Of course once we share our digitally made creations they can be remixed and as Resnick stated, “Being remixed should be an honor.”

We should be encouraging our students to remix, to use, and collaborate with others on ideas. We should be encouraging students to join Facebook groups around a cause, or remixing a Scratch game, or editing a Wikipedia article. Being remixed is an honor, it’s having someone take your blog posts and enhance it with their own ideas, it’s being retweeted on Twitter, and being talked about in a podcast.

Creativity and fear do not mix. Trying to be creative in a culture of fear is nearly impossible. It’s difficult for teachers and it’s difficult for students.
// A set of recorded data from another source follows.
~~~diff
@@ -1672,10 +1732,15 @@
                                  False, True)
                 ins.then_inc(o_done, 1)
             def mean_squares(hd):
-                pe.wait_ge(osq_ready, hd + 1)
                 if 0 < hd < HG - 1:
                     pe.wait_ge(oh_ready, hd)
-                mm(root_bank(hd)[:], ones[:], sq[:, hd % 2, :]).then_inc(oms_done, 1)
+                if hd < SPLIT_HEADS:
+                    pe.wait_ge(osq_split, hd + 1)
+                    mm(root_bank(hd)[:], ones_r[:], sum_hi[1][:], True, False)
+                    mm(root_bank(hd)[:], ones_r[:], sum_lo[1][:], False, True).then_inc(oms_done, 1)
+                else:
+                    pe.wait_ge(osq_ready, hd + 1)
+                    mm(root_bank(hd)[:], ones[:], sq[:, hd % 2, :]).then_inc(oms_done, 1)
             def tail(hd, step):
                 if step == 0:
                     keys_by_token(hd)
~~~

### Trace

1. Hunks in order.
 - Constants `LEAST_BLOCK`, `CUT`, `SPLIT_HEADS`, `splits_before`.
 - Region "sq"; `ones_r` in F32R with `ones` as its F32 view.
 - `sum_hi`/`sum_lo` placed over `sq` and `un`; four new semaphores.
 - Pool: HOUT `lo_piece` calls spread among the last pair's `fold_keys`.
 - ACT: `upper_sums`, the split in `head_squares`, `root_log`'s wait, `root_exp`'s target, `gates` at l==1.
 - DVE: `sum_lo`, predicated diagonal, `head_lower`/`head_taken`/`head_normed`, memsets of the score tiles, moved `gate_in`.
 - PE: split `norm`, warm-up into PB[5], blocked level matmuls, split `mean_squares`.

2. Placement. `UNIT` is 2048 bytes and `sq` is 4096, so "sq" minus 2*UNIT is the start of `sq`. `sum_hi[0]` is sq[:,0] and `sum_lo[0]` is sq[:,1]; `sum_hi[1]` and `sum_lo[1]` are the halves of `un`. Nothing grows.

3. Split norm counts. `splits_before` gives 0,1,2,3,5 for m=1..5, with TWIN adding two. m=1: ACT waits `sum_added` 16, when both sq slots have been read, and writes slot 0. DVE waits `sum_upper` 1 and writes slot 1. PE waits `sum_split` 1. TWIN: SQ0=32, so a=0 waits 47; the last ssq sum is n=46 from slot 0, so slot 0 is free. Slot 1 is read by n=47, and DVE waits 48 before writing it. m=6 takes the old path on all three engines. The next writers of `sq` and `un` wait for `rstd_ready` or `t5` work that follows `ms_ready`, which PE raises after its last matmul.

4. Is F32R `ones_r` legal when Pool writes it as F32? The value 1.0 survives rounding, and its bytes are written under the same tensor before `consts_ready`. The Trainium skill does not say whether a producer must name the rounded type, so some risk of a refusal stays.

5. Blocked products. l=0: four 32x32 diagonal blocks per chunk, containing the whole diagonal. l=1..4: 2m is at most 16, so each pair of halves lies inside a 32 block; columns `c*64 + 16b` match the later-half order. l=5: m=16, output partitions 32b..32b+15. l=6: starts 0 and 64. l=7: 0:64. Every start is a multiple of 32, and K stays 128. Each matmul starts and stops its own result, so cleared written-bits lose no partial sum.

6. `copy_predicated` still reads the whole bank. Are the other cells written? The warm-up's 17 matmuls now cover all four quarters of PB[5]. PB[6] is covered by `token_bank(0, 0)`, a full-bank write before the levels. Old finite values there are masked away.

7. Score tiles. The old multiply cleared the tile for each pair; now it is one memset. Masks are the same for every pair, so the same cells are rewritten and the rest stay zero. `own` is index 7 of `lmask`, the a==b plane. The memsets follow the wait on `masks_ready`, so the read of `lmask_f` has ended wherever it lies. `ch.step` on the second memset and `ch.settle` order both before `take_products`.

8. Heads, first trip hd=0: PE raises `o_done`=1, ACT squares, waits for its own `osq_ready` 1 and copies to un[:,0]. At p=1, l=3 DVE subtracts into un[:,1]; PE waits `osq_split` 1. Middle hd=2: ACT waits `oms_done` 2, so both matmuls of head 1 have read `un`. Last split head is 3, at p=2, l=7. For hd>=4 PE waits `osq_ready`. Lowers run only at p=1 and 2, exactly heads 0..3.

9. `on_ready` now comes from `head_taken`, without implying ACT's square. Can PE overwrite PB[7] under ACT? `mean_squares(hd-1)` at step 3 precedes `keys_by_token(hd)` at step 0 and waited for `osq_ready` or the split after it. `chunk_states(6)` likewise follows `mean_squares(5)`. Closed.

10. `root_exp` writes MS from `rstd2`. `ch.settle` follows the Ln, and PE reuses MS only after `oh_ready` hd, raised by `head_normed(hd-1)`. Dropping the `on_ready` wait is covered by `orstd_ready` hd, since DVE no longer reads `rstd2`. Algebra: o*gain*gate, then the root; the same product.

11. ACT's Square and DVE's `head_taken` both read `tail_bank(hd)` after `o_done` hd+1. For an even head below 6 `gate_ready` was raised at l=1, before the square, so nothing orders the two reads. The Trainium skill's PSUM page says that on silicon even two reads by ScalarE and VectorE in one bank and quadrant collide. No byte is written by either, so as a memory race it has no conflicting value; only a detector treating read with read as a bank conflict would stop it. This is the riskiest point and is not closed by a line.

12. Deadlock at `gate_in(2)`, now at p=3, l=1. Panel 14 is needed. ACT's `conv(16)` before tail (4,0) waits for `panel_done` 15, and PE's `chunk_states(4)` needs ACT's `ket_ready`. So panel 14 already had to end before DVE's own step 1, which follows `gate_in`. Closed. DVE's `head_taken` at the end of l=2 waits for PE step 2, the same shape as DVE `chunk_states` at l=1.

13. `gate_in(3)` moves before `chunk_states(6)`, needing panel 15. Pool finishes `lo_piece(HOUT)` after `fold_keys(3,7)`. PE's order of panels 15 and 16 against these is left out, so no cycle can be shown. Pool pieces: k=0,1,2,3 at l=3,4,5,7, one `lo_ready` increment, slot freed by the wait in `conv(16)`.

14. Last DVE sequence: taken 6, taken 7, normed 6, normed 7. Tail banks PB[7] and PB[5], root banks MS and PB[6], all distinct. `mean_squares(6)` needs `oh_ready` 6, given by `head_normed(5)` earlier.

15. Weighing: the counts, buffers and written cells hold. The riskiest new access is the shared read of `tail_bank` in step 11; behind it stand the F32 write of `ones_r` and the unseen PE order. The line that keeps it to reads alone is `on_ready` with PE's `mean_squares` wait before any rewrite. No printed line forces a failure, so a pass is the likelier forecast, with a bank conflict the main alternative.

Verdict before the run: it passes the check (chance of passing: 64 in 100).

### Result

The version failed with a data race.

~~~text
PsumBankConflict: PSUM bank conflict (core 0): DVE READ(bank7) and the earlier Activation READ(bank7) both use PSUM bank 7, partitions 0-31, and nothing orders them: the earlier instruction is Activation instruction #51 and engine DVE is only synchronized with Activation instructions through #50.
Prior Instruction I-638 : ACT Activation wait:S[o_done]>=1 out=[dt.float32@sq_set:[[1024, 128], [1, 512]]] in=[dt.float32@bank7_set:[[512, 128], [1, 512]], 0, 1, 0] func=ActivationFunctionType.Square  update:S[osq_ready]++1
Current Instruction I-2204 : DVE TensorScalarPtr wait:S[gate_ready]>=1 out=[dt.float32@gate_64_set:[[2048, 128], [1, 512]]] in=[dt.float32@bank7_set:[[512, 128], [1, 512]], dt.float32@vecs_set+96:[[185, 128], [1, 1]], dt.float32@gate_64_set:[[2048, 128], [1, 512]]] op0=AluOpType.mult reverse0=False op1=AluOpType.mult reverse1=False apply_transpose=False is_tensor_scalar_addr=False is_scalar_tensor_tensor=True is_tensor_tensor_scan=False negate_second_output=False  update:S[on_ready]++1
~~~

Adora Svitak ended the day on the same note in which it started. This time coming from the mouth of a 12 year old, Adora talked about how our fear of the tools as teachers, our fear of change, is blocking what she calls innovative classrooms. If we are to be innovative in our schools, as well as society, we must overcome our fears of the unknown. If we truly want our students to be creative and we believe that we are endowed by our Creator with certain inalienable rights including “Life, Liberty and the pursuit of Happiness,” then we need to overcome our fear of the Internet and embrace the global audience that awaits.